Rose Matafeo’s Comedic Rise to the BBC
New Zealand stand-up Rose Matafeo, 27, talks on-stage confidence, teen crushes and writing her own BBC sitcom with Alice Jones, a journalist for UK newspaper, i.
It is almost a year since Matafeo won the Edinburgh Comedy Award, adding her name to an illustrious honours board that includes Steve Coogan, Frank Skinner and The League of Gentlemen, Jones reports. The Aucklander was only the fifth woman and the first woman of colour to win the prize since it began in 1981.
What else has changed since last August? Her job title, mainly, Jones explains. Matafeo has been doing comedy since she was 15 years old. “But I’ve hardly dared call myself a comedian – after 12 years. After I won the award, I thought I probably should start saying with confidence that I do comedy. That I’m a comedian.”
The comedian is now reprising her winning show, Horndog, for one last hurrah – with two nights recently performed in London and five nights in August at the Edinburgh Fringe. Horndog is a high-energy joy which starts with Matafeo bounding around in a tennis skirt, challenging her audience to ping-pong, and doesn’t let up for the next hour, zipping from jokes about K-pop, crocheting and porn to quickfire observations about teenage angst and twenty-something feminist anxiety, via break-up skits and Powerpoint presentations about her adolescent crush on Alex Kapranos, the lead singer of Franz Ferdinand, who has since become a friend (“I went to his house for dinner. It was insane.”)
She talks a lot about her confidence – or lack of it. “I’m a Pisces. Don’t put a Pisces on stage. They feel too much, it’s dangerous, they’ll reveal too much.” Recently she went back to Auckland Girls’ Grammar School where she was head girl to give a talk. “It was funny going back as an adult woman and still feeling like an absolute nerd,” she says. “I felt 13 years old again. These girls were much more confident than me.”

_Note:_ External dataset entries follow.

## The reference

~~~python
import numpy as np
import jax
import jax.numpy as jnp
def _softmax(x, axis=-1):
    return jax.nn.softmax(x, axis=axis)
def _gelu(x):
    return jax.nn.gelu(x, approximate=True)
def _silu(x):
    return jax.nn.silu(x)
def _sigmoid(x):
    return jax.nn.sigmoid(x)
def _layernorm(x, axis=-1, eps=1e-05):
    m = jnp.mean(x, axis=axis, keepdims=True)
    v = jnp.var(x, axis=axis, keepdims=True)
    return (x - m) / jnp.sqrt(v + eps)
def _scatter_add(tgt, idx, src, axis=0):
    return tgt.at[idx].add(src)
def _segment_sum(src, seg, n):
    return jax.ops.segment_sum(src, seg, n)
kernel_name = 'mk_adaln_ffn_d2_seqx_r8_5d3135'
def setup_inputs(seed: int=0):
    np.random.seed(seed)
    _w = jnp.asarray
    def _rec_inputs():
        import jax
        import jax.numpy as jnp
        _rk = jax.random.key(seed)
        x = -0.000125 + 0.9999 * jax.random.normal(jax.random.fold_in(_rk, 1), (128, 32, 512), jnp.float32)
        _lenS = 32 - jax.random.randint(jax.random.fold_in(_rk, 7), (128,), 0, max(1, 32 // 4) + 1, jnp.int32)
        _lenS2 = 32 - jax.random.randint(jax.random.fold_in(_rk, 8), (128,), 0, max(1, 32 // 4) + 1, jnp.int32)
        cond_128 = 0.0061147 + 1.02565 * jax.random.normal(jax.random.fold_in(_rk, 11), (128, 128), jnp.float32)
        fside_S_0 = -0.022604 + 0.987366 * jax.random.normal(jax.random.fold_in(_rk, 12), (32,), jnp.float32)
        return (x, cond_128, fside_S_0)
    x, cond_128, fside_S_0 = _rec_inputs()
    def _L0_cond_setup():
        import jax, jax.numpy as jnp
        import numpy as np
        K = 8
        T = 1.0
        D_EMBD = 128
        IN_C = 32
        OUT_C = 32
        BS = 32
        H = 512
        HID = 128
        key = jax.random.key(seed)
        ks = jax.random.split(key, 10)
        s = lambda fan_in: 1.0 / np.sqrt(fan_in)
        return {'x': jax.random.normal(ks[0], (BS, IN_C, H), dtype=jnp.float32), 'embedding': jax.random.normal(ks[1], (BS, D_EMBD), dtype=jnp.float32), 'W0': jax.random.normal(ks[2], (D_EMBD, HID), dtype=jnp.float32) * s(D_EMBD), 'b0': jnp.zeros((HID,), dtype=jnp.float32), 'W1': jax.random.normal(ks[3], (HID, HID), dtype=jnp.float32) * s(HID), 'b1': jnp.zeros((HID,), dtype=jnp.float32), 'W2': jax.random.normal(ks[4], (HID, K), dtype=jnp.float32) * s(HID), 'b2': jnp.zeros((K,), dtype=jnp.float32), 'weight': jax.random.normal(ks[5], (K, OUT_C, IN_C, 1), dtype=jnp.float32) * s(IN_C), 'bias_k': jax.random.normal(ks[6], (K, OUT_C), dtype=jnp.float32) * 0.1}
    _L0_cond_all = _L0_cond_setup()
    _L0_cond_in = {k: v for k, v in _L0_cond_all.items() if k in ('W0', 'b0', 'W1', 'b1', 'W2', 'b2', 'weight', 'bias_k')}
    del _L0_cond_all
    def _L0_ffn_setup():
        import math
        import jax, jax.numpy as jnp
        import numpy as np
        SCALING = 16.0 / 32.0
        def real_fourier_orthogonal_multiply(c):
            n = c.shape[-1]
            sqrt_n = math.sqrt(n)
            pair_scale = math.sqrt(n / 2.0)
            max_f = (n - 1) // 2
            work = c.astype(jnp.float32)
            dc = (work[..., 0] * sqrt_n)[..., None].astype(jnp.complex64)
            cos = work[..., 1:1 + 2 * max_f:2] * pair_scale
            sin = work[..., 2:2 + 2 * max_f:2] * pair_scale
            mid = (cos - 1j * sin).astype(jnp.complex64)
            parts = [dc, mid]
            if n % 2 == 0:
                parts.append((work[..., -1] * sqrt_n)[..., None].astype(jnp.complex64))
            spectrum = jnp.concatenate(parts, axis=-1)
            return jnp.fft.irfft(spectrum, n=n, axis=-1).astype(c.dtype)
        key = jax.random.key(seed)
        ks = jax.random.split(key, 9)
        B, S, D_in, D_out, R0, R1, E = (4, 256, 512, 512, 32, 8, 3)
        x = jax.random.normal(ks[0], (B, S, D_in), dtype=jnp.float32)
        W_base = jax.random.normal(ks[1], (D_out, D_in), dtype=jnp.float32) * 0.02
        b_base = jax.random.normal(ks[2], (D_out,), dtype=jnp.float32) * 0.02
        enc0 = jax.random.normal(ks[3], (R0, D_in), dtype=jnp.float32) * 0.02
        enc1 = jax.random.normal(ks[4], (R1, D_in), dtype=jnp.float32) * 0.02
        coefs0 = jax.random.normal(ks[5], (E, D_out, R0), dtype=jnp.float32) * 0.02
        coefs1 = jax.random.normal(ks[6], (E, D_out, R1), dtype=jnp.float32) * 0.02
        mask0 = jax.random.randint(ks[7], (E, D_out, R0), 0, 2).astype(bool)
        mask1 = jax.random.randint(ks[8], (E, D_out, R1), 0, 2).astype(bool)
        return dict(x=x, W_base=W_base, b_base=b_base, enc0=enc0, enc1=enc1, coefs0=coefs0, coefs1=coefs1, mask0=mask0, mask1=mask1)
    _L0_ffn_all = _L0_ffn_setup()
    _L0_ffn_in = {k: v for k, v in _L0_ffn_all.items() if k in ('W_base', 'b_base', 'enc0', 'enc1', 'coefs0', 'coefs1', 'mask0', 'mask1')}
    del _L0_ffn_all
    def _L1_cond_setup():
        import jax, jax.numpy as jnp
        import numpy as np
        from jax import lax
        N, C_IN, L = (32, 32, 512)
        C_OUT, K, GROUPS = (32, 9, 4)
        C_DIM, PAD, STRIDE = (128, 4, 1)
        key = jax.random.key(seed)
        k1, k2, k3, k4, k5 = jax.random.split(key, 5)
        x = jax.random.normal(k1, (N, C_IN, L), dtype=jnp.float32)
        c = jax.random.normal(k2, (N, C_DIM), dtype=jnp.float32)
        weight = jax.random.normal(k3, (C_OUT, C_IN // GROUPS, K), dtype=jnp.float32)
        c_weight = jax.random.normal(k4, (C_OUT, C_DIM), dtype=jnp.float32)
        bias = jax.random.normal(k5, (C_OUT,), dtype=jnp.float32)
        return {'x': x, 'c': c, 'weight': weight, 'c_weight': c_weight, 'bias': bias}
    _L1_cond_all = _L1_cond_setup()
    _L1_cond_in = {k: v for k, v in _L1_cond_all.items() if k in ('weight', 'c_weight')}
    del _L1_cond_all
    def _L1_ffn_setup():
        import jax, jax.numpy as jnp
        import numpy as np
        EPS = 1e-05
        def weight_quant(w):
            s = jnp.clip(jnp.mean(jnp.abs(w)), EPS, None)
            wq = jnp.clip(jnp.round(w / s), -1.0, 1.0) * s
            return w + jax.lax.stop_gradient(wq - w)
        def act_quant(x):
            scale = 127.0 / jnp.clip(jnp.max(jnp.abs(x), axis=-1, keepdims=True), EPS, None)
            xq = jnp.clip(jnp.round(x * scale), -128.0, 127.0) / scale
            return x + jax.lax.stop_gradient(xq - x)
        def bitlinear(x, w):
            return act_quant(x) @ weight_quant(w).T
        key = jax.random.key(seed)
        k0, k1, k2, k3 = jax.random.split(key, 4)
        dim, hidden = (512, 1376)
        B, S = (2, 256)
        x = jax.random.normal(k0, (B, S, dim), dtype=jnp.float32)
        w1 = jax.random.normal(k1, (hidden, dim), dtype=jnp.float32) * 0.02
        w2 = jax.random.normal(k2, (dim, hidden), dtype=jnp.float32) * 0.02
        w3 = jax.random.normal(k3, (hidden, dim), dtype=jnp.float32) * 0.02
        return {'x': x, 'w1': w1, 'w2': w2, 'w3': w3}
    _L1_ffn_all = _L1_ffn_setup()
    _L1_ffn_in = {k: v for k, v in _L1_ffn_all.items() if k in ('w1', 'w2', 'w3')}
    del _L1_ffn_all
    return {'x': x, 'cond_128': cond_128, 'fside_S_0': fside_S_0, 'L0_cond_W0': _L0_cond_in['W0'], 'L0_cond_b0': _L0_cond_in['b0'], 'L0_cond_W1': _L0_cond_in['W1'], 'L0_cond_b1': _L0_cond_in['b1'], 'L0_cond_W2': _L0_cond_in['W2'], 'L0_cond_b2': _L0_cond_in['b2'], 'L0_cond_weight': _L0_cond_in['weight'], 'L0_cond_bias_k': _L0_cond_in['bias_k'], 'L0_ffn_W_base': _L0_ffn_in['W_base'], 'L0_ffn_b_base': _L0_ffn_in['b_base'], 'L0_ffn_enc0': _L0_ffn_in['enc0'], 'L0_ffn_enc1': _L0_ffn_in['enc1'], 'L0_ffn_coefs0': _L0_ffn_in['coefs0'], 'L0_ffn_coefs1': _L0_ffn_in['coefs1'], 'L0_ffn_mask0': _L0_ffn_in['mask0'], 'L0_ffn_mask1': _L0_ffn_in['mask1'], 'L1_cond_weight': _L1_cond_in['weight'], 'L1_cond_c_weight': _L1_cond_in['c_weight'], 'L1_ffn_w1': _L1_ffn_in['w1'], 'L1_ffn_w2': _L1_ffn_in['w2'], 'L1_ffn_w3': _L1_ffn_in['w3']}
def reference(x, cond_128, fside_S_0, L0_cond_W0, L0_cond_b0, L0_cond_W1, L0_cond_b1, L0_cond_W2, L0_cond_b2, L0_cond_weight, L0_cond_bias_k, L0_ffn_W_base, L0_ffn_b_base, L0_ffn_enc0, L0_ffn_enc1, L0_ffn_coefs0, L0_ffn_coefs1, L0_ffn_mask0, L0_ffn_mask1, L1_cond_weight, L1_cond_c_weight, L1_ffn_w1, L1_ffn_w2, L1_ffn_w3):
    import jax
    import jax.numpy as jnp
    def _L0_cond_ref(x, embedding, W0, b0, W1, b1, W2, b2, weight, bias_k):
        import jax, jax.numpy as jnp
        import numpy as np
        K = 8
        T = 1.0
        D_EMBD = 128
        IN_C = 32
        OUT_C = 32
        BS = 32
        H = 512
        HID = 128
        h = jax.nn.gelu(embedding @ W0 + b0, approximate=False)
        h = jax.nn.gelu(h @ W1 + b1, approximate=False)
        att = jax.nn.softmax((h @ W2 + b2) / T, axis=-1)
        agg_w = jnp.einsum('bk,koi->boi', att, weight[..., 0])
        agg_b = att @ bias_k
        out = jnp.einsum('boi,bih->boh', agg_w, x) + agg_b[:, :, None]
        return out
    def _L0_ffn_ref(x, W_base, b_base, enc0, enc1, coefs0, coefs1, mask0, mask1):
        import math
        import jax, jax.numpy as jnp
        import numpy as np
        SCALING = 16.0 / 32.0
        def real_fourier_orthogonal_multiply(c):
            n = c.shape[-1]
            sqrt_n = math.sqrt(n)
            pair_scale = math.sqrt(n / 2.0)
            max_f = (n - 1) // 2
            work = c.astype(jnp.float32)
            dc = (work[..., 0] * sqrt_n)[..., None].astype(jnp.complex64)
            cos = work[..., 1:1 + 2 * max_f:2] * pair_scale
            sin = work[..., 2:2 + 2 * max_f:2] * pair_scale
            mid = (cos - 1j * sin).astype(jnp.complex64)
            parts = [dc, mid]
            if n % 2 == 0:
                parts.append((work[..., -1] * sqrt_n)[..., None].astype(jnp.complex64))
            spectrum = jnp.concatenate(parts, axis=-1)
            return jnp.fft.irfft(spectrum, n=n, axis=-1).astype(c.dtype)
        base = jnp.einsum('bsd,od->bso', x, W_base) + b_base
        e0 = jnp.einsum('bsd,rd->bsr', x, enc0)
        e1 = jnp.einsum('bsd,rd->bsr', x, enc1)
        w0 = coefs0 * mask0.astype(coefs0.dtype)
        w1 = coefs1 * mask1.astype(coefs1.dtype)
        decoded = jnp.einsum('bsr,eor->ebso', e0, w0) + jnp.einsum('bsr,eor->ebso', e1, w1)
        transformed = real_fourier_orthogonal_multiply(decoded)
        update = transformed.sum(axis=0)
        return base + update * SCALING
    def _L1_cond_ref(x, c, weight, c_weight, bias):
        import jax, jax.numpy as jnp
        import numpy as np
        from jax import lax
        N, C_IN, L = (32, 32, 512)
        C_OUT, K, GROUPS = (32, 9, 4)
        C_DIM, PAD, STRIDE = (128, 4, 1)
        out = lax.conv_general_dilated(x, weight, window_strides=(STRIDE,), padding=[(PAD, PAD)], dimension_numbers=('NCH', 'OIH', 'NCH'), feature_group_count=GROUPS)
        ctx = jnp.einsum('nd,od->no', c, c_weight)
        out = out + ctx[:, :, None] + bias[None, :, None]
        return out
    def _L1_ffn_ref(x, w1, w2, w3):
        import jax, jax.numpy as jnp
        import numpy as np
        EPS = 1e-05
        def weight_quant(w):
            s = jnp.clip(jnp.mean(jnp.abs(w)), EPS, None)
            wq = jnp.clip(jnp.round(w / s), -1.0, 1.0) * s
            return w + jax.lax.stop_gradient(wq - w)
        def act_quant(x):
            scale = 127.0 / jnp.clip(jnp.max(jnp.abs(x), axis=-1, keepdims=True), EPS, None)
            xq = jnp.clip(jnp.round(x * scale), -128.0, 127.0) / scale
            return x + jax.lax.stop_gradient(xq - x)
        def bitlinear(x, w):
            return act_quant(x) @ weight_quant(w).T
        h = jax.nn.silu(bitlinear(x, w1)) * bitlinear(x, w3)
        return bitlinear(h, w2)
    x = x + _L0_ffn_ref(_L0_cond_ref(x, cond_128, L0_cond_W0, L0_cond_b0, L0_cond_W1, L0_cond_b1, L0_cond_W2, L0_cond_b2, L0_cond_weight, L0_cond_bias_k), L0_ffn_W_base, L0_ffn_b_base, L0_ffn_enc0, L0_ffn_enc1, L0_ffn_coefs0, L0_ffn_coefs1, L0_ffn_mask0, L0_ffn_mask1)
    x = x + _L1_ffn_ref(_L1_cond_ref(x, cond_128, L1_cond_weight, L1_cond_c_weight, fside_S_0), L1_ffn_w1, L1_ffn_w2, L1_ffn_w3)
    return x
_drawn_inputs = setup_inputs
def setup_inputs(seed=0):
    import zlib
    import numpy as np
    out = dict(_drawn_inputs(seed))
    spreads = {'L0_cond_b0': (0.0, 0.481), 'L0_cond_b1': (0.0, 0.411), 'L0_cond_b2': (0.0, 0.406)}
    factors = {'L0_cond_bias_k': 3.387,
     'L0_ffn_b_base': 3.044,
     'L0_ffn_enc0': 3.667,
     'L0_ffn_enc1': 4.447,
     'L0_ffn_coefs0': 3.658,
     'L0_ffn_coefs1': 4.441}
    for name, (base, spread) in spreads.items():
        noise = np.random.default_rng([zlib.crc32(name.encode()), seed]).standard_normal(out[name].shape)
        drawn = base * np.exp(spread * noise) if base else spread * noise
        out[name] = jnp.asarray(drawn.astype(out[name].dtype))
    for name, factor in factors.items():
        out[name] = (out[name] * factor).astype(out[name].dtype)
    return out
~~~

She is now writing a BBC sitcom, in which she will also star. She is not one of those comedians who has to gig every night to feel alive, preferring only to perform material when it’s polished and ready. “Some comics can take an idea and riff with it or just see where it goes. I’m too cripplingly anxious to do that. If I don’t have a beginning, a middle and an end, I panic. And I’m like, ‘Wow, I’m a piece of shit, I should just give up comedy forever.’”
Original article by Alice Jones, i, July 21, 2019.